However, in the light emitting device of Embodiment 1, since the
solid-state blue light emitting element and the solid-state green
light emitting element have the red phosphor layers, respectively,
to fabricate a pair of the independent semiconductor light emitting
elements, it is only necessary to control at least two kinds of
lights, that is, the purplish mixed color light 9 emitted from the
first semiconductor light emitting element 7a and the yellowish
mixed color light 10 emitted from the second semiconductor light
emitting element 7b. The purplish mixed color light 9 and the
yellowish mixed color light 10 can be controlled independently, and
the red phosphors absorb only one of the blue light and the green
light. This makes it easy to stabilize the color tones and light
emission intensities of the purplish mixed color light 9 and the
yellowish mixed color light 10, thereby making it extremely easy to
control the color tone of the output light. Particularly, since the
red phosphor layer in the first semiconductor light emitting
element 7a and that in the second semiconductor light emitting
element 7b can be designed separately, the color tone of the output
light from the three-band white light emitting device can be
controlled with only repeated control of the blue light and the
green light.
[0038] Furthermore, when the first semiconductor light emitting
element 7a or the second semiconductor light emitting element 7b is
found to emit light with an undesired color tone unexpectedly, it
is possible at this point in time to remove them from the
production process as defective parts without assembling the final
light emitting device. As a result, it also is possible to reduce
the production loss.
[0039] Moreover, in Embodiment 1, solid-state light emitting
elements (LEDs, for example) are used as light sources for the blue
light and the green light. Thus, the above-mentioned disadvantages
in using the green phosphor do not exist. In addition, since one of
the red phosphors is excited by the green light having a light
energy with a relatively small difference from that of the red
light, the loss of the light energy is relatively small.

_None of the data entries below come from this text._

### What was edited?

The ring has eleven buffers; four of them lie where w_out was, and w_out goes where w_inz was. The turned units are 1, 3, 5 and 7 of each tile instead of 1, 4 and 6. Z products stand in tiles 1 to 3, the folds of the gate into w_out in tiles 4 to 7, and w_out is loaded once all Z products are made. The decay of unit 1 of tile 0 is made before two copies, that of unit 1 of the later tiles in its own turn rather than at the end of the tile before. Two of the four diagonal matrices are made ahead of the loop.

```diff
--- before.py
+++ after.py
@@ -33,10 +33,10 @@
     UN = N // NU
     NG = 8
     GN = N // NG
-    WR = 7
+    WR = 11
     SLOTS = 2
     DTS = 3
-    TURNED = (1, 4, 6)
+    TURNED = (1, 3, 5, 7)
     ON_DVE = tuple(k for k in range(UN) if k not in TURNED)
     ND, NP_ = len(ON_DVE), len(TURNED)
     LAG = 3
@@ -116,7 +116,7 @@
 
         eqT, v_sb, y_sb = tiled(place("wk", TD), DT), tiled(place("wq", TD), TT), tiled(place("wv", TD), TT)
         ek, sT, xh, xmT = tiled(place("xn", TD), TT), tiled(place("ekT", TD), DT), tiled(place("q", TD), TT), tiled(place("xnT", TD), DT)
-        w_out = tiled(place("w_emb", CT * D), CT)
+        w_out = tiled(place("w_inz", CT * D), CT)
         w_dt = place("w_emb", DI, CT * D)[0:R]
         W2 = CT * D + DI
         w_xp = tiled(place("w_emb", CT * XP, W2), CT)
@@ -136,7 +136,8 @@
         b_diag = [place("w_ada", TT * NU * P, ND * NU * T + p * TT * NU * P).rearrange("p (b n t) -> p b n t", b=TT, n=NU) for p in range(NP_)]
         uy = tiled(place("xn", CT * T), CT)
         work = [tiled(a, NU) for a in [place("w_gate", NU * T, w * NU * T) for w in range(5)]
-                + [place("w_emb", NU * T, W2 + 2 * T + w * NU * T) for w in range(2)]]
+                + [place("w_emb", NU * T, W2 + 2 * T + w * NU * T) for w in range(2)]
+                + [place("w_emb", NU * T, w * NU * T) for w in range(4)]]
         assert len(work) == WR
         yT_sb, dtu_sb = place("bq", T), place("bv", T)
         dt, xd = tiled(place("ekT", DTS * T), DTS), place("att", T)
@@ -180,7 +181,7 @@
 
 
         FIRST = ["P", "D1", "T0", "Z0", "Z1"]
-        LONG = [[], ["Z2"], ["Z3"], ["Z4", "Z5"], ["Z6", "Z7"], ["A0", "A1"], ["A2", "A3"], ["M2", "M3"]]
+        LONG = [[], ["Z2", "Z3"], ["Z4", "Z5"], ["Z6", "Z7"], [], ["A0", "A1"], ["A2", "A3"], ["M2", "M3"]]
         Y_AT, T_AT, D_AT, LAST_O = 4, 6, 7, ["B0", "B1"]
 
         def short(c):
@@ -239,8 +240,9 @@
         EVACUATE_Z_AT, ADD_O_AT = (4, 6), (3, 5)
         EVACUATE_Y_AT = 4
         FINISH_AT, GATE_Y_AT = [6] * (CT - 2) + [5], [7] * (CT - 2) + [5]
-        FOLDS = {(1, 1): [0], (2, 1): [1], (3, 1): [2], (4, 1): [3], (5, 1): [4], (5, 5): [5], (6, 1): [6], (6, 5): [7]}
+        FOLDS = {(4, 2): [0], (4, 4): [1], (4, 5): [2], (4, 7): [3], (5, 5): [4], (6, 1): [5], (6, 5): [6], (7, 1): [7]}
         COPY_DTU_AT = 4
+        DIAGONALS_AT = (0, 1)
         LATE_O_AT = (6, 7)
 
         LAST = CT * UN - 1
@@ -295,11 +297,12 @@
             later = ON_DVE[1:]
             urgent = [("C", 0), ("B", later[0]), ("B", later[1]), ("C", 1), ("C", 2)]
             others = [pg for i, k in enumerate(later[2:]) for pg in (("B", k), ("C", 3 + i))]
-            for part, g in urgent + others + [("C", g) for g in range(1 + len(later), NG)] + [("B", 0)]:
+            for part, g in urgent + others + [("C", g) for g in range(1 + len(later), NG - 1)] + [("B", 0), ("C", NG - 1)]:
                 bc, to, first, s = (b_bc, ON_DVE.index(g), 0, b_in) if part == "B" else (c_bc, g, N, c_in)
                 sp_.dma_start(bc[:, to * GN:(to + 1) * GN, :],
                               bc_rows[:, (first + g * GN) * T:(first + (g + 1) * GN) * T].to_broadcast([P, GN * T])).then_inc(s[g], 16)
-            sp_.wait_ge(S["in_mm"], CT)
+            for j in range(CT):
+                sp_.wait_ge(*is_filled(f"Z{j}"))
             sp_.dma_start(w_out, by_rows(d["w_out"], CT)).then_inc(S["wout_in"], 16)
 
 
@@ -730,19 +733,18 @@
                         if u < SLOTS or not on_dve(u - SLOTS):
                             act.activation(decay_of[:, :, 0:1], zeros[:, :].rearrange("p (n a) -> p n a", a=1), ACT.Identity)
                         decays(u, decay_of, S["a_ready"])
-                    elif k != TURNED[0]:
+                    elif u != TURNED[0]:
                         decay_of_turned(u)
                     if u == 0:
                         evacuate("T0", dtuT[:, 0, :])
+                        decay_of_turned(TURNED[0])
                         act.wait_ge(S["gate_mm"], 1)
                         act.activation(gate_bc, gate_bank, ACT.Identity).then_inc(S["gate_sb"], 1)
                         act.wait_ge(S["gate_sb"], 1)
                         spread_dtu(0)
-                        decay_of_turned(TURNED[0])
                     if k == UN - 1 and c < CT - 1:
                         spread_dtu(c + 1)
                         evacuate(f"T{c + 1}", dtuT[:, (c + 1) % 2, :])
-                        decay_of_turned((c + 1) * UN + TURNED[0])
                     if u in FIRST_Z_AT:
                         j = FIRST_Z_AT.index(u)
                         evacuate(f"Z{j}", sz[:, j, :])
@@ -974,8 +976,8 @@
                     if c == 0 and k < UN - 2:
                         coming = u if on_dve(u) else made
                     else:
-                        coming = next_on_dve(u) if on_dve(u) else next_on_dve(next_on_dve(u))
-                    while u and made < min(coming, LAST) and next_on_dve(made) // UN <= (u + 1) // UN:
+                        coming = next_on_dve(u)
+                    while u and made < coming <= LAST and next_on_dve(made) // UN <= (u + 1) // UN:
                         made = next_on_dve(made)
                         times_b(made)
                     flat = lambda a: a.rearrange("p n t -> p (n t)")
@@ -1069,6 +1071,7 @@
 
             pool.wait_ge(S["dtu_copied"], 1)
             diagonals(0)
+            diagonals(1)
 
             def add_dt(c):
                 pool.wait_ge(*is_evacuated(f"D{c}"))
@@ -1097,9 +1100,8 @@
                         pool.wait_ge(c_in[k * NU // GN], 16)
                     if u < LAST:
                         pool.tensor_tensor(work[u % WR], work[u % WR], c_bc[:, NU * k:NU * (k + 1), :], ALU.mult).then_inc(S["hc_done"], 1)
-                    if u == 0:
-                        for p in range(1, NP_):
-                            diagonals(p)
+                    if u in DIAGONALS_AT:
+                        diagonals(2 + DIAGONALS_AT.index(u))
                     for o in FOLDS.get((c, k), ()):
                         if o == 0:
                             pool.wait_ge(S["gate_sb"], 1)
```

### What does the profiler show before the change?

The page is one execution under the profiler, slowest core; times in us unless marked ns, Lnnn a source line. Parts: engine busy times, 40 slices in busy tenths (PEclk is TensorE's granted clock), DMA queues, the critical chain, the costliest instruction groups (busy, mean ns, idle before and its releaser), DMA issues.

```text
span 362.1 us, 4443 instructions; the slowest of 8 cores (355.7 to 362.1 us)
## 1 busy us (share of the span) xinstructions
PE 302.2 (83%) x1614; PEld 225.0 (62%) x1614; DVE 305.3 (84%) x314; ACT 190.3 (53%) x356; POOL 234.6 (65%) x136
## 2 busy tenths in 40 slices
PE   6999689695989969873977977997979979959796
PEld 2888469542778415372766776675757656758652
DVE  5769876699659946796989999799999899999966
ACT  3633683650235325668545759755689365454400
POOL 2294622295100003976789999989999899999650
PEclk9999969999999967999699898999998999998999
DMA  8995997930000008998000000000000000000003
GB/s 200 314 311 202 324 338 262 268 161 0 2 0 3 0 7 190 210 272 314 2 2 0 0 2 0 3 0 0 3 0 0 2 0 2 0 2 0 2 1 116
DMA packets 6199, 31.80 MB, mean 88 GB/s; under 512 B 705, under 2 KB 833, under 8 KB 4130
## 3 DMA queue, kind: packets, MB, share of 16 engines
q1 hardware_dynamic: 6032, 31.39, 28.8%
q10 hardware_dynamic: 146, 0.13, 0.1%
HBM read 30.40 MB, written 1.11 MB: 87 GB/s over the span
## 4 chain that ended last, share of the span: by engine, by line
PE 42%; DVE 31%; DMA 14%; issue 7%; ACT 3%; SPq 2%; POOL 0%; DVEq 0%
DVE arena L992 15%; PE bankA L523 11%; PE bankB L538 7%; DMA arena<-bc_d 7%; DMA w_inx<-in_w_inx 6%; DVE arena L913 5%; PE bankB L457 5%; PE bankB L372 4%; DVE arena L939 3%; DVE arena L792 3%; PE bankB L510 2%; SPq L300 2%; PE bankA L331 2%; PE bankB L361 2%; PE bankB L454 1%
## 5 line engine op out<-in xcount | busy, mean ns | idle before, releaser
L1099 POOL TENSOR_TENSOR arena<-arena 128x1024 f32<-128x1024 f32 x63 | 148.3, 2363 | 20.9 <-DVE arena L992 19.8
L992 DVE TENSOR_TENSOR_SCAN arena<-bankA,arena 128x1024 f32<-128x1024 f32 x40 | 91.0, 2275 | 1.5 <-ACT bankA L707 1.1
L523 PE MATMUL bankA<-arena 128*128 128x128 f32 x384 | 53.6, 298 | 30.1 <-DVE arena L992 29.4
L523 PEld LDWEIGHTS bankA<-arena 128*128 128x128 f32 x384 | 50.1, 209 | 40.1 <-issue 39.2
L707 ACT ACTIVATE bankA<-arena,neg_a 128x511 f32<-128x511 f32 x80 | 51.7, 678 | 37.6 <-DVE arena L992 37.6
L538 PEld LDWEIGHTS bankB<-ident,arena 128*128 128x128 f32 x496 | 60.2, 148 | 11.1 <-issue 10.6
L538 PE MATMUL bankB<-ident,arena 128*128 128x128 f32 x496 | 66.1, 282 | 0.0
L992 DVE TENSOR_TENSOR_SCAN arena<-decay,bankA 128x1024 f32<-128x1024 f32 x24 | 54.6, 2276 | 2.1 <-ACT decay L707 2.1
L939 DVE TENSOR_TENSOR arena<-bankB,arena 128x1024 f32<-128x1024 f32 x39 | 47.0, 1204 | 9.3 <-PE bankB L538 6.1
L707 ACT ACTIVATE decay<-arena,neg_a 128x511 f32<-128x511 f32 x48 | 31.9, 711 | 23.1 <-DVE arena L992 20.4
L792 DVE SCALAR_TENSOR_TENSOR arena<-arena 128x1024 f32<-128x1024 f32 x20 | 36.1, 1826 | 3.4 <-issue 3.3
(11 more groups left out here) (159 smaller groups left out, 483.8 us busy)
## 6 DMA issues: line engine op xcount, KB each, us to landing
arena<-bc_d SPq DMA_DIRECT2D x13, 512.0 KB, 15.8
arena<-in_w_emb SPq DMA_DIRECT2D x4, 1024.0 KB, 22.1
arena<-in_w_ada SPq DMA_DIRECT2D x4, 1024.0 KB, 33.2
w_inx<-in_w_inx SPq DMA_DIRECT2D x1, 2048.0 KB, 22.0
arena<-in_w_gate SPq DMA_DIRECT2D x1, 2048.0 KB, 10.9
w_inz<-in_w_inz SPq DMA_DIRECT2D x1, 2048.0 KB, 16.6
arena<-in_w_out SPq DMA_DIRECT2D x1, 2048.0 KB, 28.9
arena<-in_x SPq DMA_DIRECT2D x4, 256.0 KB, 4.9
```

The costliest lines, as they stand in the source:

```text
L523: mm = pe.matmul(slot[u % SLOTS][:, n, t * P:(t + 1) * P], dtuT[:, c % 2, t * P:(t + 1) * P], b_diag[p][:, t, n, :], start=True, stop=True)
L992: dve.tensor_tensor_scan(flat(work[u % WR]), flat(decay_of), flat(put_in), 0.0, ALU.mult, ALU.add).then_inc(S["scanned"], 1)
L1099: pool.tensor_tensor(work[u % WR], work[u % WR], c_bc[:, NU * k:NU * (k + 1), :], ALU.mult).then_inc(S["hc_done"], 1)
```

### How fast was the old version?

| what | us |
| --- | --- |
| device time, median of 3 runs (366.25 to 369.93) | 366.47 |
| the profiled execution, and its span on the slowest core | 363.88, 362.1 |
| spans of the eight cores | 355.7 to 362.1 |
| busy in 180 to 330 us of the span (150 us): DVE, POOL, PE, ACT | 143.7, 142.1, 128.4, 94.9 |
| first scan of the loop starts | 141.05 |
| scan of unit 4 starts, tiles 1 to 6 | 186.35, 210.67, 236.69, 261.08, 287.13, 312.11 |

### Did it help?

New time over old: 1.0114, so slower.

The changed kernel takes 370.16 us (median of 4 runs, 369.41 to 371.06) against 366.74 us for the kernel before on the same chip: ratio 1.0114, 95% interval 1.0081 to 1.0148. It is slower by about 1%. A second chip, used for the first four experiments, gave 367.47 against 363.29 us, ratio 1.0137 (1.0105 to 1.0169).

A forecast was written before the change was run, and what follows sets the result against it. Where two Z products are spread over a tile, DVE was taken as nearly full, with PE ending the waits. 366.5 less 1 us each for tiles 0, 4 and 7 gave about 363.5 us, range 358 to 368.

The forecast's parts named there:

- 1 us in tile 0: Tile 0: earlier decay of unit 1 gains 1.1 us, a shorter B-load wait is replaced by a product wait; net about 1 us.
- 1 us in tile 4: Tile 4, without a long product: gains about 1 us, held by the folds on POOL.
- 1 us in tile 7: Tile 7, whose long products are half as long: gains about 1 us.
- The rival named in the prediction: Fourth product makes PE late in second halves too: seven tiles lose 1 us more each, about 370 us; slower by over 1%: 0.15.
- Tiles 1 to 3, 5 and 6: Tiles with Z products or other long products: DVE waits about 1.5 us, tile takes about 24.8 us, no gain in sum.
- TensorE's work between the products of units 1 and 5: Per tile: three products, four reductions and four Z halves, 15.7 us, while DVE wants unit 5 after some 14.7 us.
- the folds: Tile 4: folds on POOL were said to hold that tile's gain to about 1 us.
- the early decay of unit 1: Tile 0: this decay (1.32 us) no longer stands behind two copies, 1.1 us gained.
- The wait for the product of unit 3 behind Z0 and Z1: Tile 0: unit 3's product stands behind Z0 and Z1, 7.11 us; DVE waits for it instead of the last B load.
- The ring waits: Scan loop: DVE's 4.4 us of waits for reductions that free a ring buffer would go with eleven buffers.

Furthermore, since the solid-state light emitting elements each
emit light having a spectrum with a narrow half value width, the
ratios of the light emission components of bluish green and yellow
are low, and the color separation among RGB is satisfactory in the
resulting output light. Thus, in the case where the light emitting
device of Embodiment 1 is used in a display unit, the color
purities of RGB are satisfactory, and wide color gamut display as
well as high brightness and high contrast image display are
possible. Therefore, in one preferable embodiment of the light
emitting device according to the present invention, none of a
solid-state light emitting element and a phosphor substance that
emit light with a light emission peak in a wavelength range from
480 nm to less than 500 nm, and a solid-state light emitting
element and a phosphor substance that emit light with a light
emission peak in a wavelength range from 550 nm to less than 600 nm
is present.
[0040] For reference, FIG. 3 shows an example of the spectral
distribution of output light 11 emitted from the light emitting
device according to the present invention, FIG. 4 shows an example
of the spectral distribution of the blue/red mixed color light 9
emitted from the first semiconductor light emitting element 7a, and
FIG. 5 shows an example of the spectral distribution of the
green/red mixed color light 10 emitted from the second
semiconductor light emitting element 7b.
[0041] As shown in FIG. 3, in the spectral distribution of the
white output light 11 emitted from the light emitting device
according to the present invention, at least the output intensity
ratio of bluish green light at 490 nm and the output intensity
ratio of the yellow light at 575 nm each are 20% or less, 10% or
less in a more preferable embodiment, of the spectrum peak of the
output light 11 because the green light emitted from the green LED,
which has an emission spectrum with a narrow half value width, is
utilized.
[0042] In this way, the color separation among RGB can be made
clear, and the color purities of a blue light component 12, a green
light component 13, a red light component 14 can be increased.
Thereby, a high brightness and wide color gamut display can be
realized.
[0043] In one preferable embodiment of the light emitting device
according to the present invention, the first semiconductor light
emitting element and the second semiconductor light emitting
element are disposed so as to be spaced apart from each other.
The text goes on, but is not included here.